Open Meetings and Direct Democracy

August 3, 2012

As many readers may remember, Wisconsin, in early 2011, passed a law changing collective bargaining rights for public employees in the state.  The bill, WI Legis 10 (2011-2012), famously led to a round of recall elections that ultimately changed partisan control of the State Senate. Less well known was that the law was also challenged in court, eventually making it all the way to the State Supreme Court.

The case of State ex rel Ozanne v. Fitzgerald, 798 N.W.2d 436, concerned a challenge to the state’s collective bargaining law based on the state’s Open Meetings Law, W.S.A. 19.81 et seq.  The Open Meetings Law (and similar equivalents in other states) is meant to guarantee the public access to government deliberations.  The essential allegation in the Ozanne case was that the legislature did not give proper notice of the final meeting on the bill.  The Court declined to address the issue on separation of powers grounds, upheld the law, and the rest is swiftly becoming history.

That case, decided in June 2011, was very much on my mind as I read about a case currently coming to a head in Michigan.  Early in 2011, Michigan passed the ‘emergency manager law,’ which amended a pre-existing law to allow certain state-appointed financial managers new powers, including the ability to modify public sector union contracts. See MI Legis 4 (2011).   Despite differences, the Michigan law and the Wisconsin law are often brought up in the same conversation because of their respective effects on public sector unions.  See e.g 2011 WLNR 15551937.

Similar to Wisconsin, Michigan’s Bill is now also at the center of litigation that pits technical statutory requirements against the popular will.  A group is seeking a referendum on the law, but their question may never make the ballot due to font on the forms they circulated to gather signatures.  MCLA 168.482(2) requires the forms used to collect signatures for a petition to contain a heading in ’14 point font,’ though ’14 point’ isn’t defined anywhere in the law.

As two justices noted when the Supreme Court took up the case, the concept of font arose from the use of printing blocks.  See 2012 wl 2865779.  How the concept translates to the digital era will apparently decide whether or not Michigan voters get a plebiscite on their emergency manager law.

Research References

To find more on the font dispute as it’s made its way to the State Supreme Court, try the following search in MINEWS: Font & petition & emergency /3 manager.  2012 WLNR 15634213 contained some records of the actual oral arguments in the case.

The docket number for the Michigan Supreme Court case is, 145387, if you run a search for that DOCK-MI-APPSCT, the relevant docket will come up.

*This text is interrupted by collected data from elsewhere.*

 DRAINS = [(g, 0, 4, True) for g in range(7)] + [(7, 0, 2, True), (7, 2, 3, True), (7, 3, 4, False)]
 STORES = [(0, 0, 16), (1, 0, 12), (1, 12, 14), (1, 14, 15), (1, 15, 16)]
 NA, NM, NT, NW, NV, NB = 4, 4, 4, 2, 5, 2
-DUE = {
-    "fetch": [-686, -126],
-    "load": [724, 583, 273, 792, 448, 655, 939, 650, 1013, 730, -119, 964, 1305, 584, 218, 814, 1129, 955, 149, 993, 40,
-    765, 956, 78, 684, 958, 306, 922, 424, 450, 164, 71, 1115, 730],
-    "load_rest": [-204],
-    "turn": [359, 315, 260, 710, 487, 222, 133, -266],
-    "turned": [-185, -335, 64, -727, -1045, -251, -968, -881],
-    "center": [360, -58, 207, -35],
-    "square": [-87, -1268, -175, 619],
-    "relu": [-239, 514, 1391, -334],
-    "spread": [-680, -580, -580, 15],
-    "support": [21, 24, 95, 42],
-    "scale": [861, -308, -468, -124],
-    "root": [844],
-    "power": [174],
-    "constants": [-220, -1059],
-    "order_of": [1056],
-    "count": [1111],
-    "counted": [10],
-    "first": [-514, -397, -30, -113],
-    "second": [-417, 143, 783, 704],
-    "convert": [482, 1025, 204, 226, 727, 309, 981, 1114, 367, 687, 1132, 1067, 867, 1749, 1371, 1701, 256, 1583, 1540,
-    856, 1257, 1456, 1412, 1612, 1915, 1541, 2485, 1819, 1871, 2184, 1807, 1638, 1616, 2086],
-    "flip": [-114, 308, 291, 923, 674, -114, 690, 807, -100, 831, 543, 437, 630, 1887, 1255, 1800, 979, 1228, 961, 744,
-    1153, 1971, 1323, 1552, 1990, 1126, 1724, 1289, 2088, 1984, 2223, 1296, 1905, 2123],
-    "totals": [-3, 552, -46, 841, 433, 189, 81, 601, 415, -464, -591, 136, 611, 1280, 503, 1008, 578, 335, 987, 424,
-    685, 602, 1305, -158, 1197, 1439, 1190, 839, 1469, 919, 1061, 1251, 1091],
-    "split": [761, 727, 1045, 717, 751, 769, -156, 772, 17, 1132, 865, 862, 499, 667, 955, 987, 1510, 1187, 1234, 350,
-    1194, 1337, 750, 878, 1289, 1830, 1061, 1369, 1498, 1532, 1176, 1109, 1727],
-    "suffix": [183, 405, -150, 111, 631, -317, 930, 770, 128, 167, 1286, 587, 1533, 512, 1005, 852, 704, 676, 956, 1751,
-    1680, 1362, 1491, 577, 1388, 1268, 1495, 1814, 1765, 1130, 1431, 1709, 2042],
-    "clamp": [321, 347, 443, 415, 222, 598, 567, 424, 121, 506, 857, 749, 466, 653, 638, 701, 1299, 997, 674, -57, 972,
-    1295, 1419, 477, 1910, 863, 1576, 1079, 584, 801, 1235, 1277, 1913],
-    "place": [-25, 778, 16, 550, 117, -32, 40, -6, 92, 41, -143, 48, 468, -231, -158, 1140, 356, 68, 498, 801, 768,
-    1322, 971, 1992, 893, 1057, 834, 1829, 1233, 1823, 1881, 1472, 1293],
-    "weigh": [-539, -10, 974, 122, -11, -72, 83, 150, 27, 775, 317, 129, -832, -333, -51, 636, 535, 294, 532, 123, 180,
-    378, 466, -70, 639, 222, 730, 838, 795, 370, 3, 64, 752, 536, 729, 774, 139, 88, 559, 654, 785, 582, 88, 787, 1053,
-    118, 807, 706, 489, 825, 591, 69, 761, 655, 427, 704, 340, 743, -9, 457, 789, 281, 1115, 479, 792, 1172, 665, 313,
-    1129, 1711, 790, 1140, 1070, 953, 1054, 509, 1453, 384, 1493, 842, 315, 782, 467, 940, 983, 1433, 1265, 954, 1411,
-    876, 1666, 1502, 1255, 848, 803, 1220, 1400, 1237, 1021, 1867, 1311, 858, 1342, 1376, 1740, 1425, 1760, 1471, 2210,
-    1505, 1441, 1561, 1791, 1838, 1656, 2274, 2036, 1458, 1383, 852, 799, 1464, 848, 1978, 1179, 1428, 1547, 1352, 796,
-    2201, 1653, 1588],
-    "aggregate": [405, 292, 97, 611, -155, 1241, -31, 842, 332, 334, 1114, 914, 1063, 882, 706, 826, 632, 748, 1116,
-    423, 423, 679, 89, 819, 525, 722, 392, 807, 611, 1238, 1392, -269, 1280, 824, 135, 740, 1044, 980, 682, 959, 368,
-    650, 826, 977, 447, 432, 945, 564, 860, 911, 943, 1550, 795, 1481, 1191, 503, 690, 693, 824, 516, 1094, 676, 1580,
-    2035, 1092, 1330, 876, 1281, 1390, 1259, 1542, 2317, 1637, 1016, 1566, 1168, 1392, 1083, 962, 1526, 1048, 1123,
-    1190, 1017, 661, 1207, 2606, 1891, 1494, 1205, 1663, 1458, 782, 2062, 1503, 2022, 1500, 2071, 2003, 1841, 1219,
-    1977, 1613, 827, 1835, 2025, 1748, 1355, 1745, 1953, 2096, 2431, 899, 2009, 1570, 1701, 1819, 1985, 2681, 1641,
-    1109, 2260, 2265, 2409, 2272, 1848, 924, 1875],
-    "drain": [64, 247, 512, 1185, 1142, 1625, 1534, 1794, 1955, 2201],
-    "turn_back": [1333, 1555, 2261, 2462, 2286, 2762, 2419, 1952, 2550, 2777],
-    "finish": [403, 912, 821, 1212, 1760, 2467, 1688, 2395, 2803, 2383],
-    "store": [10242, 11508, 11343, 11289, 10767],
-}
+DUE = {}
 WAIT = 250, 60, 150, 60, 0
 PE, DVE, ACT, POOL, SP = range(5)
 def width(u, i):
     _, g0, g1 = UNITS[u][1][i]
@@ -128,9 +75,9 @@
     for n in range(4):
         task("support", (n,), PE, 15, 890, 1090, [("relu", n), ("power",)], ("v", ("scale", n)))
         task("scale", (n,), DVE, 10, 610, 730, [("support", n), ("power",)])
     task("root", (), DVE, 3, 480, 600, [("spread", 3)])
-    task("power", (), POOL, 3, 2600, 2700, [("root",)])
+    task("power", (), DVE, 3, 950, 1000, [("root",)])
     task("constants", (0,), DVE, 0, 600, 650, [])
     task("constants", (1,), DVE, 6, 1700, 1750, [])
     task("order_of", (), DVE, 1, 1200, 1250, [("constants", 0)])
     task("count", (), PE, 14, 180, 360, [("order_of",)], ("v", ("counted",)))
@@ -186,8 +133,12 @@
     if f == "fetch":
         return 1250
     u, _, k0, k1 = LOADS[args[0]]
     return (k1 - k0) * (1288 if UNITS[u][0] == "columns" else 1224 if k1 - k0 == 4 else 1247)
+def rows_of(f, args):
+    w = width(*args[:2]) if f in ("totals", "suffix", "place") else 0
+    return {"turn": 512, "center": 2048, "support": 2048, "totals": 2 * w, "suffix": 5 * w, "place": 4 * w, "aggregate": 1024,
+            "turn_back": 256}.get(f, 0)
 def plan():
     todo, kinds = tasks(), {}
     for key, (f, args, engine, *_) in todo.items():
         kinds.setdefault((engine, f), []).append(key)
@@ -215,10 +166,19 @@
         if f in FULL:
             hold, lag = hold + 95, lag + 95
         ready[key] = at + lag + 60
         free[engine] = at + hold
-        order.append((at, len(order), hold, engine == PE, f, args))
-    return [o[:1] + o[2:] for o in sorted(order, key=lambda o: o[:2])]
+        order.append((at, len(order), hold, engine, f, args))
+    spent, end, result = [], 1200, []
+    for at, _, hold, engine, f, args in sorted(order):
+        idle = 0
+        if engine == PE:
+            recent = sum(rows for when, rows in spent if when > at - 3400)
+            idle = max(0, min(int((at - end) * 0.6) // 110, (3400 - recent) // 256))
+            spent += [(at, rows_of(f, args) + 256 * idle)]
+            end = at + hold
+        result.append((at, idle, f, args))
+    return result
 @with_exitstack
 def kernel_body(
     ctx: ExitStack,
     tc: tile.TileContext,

To find more on the Michigan law, I tried emergency /3 manager in various MINEWS and MI-CS databases, limiting results to results after the start of 2011.  To find the legislation, I had to go to the database for bills from before the current calendar year, MI-Legis-old.  Similarly, to find more on the Wisconsin law, I tried various searches using collective! /3 bargain! in similar state-specific databases, with similar date restrictions.